Your goal: For the records below, tally the lines that contain "seed" and give only that number.

··· Material supplied ···

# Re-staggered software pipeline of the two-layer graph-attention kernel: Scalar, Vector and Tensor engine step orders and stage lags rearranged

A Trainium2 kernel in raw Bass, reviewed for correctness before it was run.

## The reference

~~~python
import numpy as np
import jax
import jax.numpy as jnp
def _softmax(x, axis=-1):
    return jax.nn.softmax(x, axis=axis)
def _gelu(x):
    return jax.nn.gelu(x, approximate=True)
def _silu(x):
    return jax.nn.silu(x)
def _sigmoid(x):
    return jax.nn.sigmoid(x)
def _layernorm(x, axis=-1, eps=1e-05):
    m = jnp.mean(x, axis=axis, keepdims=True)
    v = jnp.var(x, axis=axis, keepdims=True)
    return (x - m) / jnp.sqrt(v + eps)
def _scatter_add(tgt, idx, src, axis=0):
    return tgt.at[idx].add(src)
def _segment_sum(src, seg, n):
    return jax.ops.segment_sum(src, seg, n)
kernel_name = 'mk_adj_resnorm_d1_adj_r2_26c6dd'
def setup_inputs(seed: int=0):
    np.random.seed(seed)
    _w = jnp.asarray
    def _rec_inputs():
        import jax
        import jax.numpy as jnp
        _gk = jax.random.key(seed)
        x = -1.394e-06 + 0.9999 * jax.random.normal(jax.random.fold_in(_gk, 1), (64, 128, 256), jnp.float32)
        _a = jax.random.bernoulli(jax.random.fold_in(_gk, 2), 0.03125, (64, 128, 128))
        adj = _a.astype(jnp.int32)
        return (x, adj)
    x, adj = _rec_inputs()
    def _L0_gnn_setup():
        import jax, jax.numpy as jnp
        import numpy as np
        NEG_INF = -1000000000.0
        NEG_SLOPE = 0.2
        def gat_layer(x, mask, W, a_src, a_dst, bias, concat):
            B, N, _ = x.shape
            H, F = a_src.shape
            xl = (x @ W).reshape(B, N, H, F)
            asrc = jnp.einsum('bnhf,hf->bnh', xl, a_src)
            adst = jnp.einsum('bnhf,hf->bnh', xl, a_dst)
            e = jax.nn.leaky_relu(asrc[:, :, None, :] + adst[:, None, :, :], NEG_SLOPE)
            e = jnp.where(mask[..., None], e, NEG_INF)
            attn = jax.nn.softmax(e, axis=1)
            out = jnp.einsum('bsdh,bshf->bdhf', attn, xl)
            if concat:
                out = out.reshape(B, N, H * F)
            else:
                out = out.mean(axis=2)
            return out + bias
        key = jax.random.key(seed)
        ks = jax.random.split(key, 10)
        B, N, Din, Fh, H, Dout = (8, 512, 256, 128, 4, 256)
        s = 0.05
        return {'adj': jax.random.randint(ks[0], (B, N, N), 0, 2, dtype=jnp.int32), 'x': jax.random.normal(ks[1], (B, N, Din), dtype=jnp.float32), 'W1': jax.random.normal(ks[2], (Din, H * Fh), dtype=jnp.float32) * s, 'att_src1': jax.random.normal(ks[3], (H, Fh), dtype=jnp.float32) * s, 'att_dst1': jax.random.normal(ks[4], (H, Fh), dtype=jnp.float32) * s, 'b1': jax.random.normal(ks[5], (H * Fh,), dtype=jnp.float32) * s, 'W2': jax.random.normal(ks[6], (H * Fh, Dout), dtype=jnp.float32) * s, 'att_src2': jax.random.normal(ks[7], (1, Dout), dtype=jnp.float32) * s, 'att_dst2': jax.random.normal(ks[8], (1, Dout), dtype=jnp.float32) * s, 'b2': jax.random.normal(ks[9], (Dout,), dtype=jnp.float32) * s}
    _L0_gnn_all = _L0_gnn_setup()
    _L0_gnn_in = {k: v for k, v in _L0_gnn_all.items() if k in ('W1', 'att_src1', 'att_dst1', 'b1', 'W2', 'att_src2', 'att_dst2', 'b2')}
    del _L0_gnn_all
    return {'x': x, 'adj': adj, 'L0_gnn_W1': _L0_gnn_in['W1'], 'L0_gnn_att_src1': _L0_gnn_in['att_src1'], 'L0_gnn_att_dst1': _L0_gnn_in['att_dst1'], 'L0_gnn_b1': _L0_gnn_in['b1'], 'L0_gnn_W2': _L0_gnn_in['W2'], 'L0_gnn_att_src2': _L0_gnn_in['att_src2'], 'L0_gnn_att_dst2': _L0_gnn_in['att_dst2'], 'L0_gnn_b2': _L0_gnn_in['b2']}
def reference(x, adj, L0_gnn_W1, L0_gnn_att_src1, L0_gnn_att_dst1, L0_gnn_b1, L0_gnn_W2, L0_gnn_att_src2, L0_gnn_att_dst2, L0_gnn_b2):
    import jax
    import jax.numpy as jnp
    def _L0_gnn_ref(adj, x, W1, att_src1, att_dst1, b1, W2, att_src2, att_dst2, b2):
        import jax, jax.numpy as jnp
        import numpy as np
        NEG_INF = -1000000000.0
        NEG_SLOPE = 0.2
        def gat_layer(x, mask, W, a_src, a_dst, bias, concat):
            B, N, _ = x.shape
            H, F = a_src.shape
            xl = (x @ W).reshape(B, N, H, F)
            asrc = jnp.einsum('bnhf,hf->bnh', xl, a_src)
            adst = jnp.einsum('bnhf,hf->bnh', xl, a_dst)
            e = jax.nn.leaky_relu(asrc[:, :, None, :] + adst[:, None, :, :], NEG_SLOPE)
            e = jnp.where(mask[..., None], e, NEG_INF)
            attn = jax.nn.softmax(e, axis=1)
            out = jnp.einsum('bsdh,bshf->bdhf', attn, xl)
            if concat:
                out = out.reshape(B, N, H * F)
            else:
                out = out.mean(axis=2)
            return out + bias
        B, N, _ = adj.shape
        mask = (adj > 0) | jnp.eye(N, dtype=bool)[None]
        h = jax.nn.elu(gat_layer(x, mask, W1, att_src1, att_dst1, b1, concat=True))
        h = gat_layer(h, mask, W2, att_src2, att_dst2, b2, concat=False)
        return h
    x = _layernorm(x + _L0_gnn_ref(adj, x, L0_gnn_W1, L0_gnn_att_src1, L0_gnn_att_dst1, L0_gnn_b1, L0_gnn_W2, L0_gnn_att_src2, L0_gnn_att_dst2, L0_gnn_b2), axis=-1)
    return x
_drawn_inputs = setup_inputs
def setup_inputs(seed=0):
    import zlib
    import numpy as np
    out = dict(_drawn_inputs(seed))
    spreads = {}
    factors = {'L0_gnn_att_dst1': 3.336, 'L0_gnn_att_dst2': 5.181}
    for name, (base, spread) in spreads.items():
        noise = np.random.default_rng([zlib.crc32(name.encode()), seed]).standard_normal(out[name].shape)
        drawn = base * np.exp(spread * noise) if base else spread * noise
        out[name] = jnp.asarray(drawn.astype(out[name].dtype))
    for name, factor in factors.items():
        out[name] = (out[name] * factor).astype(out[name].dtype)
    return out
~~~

···

Task response: 7